The Company believes non-IFRS measures are important supplemental measures of financial performance because they eliminate items that have less bearing on the Company's financial performance and thus highlight trends in its core business that may not otherwise be apparent when relying solely on IFRS measures. The Company also believes that securities analysts, investors and other interested parties frequently use non-IFRS measures in the evaluation of companies, many of which present similar metrics when reporting their results. Management also uses non-IFRS measures in order to facilitate financial performance comparisons from period to period, prepare annual operating budgets, assess the Company's ability to meet its future debt service, capital expenditure and working capital requirements and, also, as a component in the determination of the short-term incentive compensation for the Company's employees. Because other companies may calculate these non-IFRS measures differently than the Company does, these metrics are not comparable to similarly titled measures reported by other companies.

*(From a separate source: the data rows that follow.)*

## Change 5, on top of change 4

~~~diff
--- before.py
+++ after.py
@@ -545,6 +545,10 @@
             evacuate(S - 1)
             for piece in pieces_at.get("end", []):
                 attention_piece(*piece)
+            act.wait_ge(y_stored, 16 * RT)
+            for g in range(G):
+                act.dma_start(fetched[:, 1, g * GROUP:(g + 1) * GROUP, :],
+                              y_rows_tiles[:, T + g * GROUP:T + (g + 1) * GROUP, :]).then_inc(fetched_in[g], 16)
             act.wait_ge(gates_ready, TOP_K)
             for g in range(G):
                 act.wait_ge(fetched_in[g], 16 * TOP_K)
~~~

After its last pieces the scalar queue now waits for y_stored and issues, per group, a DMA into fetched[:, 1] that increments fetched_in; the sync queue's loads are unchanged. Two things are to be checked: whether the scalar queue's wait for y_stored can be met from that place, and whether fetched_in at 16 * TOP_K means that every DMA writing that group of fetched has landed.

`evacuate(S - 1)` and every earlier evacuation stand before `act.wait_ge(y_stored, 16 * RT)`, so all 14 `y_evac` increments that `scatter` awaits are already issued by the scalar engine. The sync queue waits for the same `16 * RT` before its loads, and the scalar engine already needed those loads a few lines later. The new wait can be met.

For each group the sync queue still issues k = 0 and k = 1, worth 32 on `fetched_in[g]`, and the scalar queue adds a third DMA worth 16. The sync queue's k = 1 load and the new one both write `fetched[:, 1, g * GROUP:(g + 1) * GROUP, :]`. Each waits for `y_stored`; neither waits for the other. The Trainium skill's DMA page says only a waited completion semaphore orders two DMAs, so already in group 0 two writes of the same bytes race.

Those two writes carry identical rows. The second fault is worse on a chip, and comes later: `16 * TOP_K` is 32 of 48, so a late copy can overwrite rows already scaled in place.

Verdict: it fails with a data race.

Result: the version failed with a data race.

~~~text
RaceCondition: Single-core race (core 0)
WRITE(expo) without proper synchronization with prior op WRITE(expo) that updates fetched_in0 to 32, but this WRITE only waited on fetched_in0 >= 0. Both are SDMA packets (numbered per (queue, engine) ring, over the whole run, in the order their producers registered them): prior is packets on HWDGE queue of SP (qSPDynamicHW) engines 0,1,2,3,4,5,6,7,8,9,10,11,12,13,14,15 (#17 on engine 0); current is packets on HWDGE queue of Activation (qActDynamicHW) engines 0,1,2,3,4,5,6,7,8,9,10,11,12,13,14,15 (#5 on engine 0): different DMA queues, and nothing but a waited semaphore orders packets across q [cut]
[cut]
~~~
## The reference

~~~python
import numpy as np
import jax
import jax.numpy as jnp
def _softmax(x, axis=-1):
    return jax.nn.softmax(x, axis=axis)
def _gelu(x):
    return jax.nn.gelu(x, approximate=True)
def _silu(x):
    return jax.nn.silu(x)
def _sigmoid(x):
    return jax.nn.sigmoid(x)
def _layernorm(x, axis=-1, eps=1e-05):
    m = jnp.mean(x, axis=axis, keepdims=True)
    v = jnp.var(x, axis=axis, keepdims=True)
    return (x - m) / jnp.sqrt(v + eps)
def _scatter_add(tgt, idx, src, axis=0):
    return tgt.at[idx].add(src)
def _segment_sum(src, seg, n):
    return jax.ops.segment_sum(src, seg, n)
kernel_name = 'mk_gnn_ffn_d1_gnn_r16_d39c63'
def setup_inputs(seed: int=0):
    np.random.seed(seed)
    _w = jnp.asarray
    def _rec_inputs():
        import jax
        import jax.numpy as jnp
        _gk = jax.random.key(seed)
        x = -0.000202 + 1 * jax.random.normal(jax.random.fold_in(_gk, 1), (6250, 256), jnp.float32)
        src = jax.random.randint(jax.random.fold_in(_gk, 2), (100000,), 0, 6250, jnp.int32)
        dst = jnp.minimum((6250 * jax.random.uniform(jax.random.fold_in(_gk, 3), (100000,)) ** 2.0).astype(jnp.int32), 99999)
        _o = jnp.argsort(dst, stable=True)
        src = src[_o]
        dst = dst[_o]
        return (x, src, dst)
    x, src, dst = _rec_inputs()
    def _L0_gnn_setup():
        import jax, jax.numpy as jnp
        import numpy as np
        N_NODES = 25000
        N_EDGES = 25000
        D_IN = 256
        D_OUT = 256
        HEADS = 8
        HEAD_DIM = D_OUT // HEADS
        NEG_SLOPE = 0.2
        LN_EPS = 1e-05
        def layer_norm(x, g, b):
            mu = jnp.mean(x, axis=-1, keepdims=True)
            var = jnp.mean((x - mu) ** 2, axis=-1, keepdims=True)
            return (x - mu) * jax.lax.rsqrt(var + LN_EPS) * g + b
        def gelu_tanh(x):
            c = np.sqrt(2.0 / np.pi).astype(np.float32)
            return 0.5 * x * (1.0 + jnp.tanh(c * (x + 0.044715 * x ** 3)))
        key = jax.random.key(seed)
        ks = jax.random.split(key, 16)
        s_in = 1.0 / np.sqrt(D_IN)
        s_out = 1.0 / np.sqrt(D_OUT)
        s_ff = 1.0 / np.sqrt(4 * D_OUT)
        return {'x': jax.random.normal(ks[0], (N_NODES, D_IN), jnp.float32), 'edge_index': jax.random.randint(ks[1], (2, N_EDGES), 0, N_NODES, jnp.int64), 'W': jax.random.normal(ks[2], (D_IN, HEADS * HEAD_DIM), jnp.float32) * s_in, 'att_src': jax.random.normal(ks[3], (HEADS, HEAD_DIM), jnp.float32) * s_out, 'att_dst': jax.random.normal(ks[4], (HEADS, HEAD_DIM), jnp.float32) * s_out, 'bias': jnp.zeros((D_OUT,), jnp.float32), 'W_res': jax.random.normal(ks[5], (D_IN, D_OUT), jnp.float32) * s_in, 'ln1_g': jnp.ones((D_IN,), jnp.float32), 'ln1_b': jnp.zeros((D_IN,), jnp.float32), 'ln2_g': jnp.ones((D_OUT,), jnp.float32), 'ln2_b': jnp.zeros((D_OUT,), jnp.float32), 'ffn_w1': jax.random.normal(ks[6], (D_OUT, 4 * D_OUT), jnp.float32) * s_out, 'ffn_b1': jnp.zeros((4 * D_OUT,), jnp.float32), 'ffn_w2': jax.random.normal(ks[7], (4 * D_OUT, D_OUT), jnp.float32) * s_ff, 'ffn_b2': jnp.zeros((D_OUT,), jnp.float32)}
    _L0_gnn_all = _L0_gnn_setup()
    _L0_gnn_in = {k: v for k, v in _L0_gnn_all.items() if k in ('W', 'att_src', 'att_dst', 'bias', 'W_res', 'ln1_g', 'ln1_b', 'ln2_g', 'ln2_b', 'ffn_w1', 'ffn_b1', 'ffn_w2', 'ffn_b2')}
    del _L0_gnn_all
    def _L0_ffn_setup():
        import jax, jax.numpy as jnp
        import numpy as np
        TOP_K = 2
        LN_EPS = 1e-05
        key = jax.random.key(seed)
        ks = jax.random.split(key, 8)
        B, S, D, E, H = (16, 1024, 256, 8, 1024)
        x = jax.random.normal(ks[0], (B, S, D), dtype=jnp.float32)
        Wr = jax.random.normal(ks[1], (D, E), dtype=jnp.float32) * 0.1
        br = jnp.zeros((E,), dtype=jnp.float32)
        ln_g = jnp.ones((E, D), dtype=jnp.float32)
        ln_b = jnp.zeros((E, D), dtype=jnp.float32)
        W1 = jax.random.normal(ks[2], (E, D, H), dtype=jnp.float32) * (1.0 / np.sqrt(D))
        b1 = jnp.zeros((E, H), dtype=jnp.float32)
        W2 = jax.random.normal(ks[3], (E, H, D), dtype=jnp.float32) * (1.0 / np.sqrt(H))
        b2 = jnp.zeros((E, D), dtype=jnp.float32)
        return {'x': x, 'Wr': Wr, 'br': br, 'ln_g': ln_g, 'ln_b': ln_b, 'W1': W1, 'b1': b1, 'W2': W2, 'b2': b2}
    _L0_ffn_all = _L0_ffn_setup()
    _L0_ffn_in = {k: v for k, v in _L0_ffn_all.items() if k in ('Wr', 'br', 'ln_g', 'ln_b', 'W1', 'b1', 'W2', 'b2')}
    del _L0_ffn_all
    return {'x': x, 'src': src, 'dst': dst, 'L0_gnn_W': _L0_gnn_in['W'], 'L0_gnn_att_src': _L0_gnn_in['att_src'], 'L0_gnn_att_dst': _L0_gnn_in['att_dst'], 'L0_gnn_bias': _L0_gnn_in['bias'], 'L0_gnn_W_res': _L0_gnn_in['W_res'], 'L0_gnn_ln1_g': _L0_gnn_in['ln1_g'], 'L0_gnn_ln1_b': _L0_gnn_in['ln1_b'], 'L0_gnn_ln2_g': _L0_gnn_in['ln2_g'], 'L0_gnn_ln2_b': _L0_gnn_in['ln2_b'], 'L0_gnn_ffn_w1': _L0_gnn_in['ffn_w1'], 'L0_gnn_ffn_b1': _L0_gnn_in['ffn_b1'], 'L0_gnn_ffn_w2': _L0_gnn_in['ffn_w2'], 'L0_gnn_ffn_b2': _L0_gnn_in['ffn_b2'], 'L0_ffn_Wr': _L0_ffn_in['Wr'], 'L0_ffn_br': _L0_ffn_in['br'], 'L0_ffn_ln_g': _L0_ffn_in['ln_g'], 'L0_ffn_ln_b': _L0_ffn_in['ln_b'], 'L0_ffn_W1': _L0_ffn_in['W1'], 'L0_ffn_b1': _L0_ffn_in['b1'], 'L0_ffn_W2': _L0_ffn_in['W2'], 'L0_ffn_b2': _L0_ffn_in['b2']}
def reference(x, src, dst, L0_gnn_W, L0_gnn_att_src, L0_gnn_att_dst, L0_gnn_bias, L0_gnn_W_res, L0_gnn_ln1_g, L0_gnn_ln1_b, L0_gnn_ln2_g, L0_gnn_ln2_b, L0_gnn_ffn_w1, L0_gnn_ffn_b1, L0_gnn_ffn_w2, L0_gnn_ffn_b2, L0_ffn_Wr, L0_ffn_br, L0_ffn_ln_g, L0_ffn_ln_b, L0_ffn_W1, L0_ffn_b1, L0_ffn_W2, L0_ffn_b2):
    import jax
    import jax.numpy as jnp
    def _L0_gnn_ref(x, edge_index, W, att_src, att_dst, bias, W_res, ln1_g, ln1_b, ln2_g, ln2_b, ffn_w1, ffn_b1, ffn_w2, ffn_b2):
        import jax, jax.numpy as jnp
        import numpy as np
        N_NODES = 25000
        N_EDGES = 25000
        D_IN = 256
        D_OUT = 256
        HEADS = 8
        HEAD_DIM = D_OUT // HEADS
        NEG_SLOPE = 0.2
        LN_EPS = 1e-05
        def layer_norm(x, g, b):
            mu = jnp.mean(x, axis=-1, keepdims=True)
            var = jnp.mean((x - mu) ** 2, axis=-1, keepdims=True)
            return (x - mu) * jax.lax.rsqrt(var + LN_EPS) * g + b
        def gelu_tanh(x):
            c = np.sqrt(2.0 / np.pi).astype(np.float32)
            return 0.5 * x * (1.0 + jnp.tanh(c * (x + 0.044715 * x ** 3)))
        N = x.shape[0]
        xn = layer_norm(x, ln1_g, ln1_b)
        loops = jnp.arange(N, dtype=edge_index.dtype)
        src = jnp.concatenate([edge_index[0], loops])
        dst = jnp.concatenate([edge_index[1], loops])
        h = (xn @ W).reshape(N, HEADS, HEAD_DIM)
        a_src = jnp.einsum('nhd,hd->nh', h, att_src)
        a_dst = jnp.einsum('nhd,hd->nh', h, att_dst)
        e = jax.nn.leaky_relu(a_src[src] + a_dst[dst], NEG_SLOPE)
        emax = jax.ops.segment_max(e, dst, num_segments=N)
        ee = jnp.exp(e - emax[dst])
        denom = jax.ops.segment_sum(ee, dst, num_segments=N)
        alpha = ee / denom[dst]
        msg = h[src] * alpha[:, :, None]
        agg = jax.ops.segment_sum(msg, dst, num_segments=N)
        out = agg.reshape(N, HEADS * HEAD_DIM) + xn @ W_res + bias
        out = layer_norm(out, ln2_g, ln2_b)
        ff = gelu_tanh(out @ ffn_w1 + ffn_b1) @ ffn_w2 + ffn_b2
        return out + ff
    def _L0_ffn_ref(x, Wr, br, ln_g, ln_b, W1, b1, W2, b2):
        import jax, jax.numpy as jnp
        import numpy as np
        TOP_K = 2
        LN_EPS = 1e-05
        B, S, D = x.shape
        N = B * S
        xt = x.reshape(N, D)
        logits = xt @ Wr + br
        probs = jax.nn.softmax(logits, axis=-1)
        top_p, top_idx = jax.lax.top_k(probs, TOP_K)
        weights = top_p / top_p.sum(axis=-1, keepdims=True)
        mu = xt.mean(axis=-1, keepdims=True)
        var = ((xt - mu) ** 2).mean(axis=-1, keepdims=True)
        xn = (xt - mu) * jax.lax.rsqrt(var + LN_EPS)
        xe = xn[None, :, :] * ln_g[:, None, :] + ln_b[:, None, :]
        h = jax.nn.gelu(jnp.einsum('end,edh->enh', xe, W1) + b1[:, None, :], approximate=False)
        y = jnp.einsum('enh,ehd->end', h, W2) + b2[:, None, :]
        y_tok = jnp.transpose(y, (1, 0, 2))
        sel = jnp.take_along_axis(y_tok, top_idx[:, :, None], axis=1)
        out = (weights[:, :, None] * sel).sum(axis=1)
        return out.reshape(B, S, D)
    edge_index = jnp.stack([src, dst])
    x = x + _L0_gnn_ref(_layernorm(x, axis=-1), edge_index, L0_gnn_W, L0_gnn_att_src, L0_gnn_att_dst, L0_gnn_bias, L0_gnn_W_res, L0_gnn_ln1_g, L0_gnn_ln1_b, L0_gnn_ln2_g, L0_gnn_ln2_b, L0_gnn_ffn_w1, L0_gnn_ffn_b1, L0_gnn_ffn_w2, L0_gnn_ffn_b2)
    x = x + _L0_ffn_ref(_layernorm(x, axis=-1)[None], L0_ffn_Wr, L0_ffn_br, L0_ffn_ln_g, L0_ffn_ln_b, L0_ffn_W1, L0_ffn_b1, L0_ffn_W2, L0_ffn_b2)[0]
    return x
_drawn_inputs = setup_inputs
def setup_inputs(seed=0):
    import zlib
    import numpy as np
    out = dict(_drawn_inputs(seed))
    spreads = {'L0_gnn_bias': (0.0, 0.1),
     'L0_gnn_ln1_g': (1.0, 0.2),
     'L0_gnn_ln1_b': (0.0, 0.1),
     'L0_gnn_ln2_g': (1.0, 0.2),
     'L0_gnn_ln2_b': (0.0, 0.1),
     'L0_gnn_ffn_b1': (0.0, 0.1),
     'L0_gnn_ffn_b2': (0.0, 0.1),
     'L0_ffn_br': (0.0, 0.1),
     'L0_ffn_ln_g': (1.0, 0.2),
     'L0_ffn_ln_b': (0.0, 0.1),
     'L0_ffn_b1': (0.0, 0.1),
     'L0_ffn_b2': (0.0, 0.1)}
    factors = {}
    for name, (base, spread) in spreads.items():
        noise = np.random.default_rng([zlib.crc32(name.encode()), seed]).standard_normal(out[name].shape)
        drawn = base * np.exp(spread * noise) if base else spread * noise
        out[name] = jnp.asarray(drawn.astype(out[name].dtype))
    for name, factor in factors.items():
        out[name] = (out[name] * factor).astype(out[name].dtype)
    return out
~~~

Normalized EBITDA is defined as net income before financing costs, financing income, income taxes expense (recovery), depreciation expense and normalized elements. Normalized Net Income is defined as net income before normalized elements adjusted to reflect the tax effect on these elements. Normalized income taxes expense is defined as income taxes expense adjusted to reflect the tax effect on normalized elements. Normalized effective tax rate is based on normalized net income before normalized income taxes expense. Normalized earnings per share - basic and normalized earnings per share - diluted are calculated respectively by dividing the normalized net income by the weighted average number of shares - basic and the weighted average number of shares - diluted. The Company refers the reader to the "Selected Consolidated Financial Information" section of the Company's MD&A for the reconciliations of Normalized EBITDA and Normalized Net Income presented by the Company to the most directly comparable IFRS measure.